IHRAM.CO.ID, XIANJIANG – Puisi Uighur yang sudah ada sejak berabad-abad lalu, kini berada di ambang kepunahan. Segelintir penyair telah ditangkap oleh pemerintah setempat. Ini menyebabkan identitas budaya Uighur semakin menghilang. Sedangkan mereka yang tidak ditangkap, dipaksa menulis untuk pemerintah Cina.
Pada 2017, ketika tindakan keras baru sedang berlangsung, toko buku ditutup dan industri penerbitan terhenti. Penyair dan Pembuat Film, Tahir Hamut Izgil yang tinggal di Urumqi mendapat kabar dari keluarga Uighur di Xinjiang selatan, mereka ditangkap. Izgil dibesarkan di Kashgar dan telah mengalami berbagai kampanye keras, tetapi kali ini berbeda.
“Setiap hari kami mendengar orang-orang diambil. Sekolah dan kantor pemerintah diubah menjadi kamp, paspor orang-orang diambil,” ucap Izgil.
Saat ia melarikan diri ke Amerika bersama keluarganya pada 2017, dia mengetahui setidaknya 20 penyair ditahan. Daftar yang memuat hampir 400 penulis, guru, cendekiawan, dan tokoh intelektual lainnya ditahan oleh aktivis termasuk lebih dari 33 penyair. Pihak berwenang di Xinjiang dan Kementerian Luar Negeri Cina tidak menanggapi permintaan komentar tentang dugaan penahanan.

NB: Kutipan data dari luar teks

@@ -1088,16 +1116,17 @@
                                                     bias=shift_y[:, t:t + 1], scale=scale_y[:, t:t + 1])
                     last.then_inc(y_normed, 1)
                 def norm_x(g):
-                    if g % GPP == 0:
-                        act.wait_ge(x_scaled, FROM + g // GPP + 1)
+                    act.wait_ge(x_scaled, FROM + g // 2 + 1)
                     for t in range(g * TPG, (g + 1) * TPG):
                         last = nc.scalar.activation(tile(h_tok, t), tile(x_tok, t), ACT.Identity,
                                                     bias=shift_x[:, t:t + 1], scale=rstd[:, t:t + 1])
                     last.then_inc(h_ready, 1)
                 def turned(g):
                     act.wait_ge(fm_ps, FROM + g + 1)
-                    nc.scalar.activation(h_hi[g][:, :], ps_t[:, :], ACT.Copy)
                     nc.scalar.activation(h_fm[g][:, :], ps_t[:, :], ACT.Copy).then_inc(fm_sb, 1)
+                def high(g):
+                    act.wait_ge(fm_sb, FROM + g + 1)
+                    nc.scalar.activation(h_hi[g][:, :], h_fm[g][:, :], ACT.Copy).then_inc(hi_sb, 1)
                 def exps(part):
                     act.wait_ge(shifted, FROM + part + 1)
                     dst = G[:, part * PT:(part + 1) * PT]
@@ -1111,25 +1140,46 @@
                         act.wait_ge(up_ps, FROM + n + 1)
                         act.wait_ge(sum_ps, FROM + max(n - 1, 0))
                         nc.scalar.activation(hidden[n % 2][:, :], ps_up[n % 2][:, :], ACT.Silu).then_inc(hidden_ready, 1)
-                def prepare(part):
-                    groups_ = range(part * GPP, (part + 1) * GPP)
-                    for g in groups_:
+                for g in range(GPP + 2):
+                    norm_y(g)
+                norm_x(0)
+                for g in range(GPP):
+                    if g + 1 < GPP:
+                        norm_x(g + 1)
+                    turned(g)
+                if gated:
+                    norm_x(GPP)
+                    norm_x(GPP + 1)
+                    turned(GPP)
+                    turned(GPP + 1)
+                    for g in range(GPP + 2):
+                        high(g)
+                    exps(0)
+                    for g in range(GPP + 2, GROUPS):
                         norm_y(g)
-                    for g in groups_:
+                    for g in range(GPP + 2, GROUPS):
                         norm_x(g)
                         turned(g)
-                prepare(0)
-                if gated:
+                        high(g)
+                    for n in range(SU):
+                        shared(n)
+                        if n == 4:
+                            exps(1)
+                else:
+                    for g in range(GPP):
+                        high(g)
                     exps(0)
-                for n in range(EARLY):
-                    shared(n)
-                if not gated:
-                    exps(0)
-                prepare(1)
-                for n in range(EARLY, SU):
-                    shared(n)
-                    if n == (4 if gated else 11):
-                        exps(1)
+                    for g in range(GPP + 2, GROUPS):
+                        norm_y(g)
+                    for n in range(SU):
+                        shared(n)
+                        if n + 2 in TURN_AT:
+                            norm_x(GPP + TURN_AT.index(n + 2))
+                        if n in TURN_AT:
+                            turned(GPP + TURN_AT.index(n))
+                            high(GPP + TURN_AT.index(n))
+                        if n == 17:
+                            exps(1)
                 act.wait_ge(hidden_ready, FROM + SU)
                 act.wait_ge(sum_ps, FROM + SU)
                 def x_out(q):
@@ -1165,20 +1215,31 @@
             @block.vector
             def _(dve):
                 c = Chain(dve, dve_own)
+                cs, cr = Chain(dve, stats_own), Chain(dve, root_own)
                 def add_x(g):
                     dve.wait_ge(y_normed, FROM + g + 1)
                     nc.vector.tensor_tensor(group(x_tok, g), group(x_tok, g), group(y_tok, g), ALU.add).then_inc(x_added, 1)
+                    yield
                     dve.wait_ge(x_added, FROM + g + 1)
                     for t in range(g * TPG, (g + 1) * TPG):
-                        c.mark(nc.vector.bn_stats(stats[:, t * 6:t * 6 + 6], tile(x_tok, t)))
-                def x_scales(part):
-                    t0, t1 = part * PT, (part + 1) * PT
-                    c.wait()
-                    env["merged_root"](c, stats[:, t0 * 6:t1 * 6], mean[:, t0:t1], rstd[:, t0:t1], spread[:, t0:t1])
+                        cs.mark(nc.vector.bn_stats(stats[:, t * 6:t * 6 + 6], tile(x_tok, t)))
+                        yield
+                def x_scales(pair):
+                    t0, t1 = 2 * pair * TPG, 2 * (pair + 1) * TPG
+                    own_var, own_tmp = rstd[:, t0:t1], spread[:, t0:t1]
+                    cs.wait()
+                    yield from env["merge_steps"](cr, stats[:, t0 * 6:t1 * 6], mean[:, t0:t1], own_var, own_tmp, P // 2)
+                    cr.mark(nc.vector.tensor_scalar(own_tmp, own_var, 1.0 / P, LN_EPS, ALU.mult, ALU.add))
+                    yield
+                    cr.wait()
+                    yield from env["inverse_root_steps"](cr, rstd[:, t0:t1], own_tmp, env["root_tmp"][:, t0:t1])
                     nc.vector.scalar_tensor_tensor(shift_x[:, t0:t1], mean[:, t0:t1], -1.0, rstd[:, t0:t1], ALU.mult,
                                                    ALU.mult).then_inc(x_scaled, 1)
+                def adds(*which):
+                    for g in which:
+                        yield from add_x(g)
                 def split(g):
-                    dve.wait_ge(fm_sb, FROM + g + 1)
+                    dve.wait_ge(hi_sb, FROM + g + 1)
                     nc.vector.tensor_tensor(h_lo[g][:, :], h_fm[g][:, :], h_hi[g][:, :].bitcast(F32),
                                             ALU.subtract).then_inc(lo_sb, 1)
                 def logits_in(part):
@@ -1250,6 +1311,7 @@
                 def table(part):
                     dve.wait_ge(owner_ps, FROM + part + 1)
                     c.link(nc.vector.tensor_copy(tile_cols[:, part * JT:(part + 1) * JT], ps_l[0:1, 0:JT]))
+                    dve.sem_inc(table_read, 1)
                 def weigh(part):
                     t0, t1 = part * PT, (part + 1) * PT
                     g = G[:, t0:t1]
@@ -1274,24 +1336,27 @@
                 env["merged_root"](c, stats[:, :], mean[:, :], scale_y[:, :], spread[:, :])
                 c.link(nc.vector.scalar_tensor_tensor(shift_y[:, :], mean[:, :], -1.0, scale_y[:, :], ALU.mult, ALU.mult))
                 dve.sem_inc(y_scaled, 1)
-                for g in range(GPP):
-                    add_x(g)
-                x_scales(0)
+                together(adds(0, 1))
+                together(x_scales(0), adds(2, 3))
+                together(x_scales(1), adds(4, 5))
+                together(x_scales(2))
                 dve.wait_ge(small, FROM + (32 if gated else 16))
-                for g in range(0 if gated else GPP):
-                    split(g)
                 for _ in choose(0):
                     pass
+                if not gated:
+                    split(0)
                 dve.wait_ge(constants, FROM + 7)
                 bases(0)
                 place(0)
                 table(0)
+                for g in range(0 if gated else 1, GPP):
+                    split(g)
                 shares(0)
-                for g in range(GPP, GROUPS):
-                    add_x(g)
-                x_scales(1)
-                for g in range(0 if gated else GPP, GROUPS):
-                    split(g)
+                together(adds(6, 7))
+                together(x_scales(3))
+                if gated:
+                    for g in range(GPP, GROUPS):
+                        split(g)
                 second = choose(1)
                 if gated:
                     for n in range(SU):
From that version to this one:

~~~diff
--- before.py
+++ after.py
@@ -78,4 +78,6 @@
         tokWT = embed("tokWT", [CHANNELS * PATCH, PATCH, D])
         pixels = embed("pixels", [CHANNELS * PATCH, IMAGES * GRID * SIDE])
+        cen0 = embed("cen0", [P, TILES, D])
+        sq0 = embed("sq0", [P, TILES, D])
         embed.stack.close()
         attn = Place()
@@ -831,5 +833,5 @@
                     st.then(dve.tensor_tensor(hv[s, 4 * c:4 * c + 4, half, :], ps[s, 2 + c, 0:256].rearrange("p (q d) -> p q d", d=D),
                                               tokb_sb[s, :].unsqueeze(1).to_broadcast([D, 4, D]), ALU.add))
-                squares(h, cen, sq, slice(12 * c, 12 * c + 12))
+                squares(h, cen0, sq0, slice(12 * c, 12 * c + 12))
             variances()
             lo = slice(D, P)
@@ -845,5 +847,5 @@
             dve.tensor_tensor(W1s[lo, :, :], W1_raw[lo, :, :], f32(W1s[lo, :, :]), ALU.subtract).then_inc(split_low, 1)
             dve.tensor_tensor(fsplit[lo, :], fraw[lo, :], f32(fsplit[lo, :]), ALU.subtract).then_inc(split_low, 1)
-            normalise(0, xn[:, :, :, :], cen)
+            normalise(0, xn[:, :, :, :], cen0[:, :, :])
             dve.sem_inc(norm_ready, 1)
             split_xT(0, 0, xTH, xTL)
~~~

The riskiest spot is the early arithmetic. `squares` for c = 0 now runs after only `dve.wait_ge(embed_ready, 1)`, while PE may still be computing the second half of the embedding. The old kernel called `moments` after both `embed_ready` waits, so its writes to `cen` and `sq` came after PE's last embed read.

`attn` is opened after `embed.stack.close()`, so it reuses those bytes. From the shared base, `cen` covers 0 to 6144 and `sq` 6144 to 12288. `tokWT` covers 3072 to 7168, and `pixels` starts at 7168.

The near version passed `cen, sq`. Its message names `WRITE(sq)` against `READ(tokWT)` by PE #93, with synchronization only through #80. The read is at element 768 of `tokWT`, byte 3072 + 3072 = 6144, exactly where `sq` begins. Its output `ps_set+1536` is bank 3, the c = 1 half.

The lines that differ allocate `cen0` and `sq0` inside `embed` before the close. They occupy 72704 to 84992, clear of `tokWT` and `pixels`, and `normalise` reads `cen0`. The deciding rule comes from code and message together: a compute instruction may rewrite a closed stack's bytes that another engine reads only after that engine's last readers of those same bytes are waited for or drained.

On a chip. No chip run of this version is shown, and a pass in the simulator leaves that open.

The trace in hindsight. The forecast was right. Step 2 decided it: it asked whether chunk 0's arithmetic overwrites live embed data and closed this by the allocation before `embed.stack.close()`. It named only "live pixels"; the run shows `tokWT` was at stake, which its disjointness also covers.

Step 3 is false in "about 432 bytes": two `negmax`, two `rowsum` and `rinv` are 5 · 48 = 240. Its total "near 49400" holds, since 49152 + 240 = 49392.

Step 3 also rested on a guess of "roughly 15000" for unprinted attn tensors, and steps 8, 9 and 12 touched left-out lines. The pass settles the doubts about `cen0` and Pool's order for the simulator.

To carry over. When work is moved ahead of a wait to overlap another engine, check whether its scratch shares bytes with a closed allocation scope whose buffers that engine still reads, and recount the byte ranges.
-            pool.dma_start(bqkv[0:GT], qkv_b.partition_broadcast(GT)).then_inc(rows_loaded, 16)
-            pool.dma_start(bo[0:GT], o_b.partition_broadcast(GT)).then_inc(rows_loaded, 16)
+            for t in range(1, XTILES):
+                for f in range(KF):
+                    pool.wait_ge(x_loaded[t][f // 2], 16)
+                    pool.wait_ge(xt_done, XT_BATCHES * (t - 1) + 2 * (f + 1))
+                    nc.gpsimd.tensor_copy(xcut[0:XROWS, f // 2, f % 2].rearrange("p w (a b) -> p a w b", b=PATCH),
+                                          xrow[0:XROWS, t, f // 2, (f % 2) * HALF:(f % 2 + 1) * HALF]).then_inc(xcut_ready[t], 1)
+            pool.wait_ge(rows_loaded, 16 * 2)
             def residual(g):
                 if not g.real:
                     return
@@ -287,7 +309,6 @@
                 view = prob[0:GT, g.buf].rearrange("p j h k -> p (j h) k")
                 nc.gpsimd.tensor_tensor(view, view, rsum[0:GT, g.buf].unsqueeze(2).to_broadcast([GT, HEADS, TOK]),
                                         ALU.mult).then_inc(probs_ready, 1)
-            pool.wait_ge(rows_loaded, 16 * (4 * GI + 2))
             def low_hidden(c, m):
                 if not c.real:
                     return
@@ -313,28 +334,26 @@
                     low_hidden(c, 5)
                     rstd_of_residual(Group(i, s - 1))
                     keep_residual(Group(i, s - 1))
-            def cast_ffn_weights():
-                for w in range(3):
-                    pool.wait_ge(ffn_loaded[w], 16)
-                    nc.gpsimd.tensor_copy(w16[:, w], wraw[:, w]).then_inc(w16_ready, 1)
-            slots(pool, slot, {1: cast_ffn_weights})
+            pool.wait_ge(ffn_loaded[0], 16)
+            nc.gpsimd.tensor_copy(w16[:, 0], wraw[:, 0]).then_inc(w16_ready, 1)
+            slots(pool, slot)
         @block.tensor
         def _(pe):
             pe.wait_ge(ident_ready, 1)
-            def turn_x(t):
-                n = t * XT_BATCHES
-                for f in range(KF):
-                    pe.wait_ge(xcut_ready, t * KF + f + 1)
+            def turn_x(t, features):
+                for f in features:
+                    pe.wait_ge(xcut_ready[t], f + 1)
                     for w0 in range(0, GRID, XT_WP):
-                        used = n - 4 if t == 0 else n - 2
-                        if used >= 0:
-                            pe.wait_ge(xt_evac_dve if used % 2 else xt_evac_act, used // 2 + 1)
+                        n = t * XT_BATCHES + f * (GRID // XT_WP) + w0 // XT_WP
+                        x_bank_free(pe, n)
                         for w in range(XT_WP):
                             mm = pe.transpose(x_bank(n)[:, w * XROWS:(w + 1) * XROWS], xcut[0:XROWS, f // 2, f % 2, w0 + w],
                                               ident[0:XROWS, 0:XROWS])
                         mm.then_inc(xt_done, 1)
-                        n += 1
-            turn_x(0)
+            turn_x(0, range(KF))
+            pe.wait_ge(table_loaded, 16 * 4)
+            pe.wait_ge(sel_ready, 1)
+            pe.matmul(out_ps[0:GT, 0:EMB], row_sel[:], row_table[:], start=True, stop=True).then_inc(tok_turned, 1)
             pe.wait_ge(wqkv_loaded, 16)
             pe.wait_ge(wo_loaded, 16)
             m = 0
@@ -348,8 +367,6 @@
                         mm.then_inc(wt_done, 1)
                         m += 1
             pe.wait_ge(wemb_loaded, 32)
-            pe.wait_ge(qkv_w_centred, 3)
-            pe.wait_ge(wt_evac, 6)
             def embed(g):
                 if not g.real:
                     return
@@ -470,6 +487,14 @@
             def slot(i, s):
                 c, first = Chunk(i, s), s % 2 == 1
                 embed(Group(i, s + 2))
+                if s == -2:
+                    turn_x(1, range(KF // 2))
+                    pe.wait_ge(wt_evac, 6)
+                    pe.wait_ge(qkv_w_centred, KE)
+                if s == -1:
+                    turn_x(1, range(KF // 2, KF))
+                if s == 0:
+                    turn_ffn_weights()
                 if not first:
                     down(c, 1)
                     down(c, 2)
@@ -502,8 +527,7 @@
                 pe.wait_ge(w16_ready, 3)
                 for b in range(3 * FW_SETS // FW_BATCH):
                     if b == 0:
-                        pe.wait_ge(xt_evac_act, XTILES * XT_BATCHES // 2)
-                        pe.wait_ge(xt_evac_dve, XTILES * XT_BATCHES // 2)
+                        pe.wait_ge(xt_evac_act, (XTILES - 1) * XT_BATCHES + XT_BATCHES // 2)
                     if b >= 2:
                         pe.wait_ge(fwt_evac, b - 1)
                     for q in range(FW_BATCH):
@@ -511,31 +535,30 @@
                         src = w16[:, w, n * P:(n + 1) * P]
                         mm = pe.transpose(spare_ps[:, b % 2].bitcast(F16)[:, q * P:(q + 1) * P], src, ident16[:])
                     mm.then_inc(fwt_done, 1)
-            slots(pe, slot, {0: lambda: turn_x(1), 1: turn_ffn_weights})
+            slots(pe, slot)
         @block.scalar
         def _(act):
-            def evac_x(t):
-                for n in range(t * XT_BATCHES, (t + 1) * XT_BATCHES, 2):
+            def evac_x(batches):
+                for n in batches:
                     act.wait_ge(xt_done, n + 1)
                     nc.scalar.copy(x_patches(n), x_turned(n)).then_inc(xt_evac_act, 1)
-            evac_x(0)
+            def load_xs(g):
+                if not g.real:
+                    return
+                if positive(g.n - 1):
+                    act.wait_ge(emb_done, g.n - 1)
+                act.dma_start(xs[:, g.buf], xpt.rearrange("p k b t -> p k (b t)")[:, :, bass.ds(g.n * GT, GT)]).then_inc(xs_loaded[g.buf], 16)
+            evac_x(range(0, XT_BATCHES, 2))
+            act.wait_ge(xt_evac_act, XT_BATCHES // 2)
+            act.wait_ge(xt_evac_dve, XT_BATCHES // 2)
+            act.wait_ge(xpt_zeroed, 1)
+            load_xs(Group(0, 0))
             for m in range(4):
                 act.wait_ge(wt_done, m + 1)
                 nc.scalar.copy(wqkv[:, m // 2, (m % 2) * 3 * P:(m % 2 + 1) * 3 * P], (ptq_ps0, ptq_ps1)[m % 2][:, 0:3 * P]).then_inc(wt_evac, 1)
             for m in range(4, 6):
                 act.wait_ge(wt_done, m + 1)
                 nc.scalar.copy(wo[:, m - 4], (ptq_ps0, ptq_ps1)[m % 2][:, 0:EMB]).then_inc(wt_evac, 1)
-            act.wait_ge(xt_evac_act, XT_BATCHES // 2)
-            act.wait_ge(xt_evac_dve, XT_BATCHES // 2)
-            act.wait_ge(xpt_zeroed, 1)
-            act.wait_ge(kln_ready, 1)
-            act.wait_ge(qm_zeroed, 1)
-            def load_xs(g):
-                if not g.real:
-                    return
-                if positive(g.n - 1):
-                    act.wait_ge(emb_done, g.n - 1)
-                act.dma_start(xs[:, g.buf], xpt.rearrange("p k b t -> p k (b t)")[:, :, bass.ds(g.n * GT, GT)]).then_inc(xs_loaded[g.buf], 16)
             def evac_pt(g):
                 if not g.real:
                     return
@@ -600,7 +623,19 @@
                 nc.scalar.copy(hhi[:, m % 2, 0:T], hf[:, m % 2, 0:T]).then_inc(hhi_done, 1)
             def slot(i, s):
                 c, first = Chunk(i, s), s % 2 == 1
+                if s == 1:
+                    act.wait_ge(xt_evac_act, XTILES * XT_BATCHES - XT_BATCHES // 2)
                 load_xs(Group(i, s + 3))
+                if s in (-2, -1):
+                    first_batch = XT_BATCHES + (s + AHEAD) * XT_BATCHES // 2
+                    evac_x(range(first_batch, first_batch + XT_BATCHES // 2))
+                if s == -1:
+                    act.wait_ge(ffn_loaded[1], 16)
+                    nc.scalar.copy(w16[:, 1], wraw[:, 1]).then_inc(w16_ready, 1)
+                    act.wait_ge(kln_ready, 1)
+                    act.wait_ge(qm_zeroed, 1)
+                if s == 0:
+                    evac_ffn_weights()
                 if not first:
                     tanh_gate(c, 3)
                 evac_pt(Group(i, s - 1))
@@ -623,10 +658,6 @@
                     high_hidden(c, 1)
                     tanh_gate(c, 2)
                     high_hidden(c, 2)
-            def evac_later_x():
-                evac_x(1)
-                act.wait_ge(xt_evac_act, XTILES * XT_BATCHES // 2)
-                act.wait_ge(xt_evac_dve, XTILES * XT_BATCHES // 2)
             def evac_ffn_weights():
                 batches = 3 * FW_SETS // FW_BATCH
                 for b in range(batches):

“Saya pikir sangat jelas bahwa kejahatan mereka terlahir sebagai orang Uighur. Penargetan tokoh intelektual dan budaya pada dasarnya untuk mengakhiri budaya dan identitas Uighur,” kata Sejarawan yang menerjemahkan puisi Uighur, Joshua Freeman.
Di antara para penyair yang ditahan ada budayawan terkenal seperti Abdurehim Heyit, seorang penyanyi, musisi, dan penyair yang rumor kematiannya pada tahun 2019 menyebabkan pencurahan yang besar sehingga pihak berwenang merilis video tentang dirinya yang menegaskan dia masih hidup tetapi dalam penyelidikan.
Novelis dan penyair modernis Perhat Tursun ditahan pada 2018. Tursun dilaporkan telah dijatuhi hukuman 16 tahun penjara. Penyair, pengusaha, dan penerjemah yang menerjemahkan Red Sorghum, Abdukadir Juma diyakini telah dikirim ke kamp pada 2017. Menurut saudaranya, Memetjan Juma, Abdukadir Juma dikirim ke fasilitas kerja paksa.
Para penyair yang masih berada di Xinjiang mungkin tidak punya banyak pilihan selain menulis untuk melayani negara. Volume jurnal sastra Uighur Tarim merayakan ulang tahun ke-71 berdirinya Republik Rakyat Cina dengan puisi seperti "Cinta untuk Tanah Airku" dan foto-foto wanita Uighur yang tersenyum sambil mengibarkan bendera Cina.
“Beberapa orang mungkin harus menulis puisi ini dan beberapa orang mungkin merasa pemerintah akan menyukainya. Banyak orang yang diam,” ujar Izgil.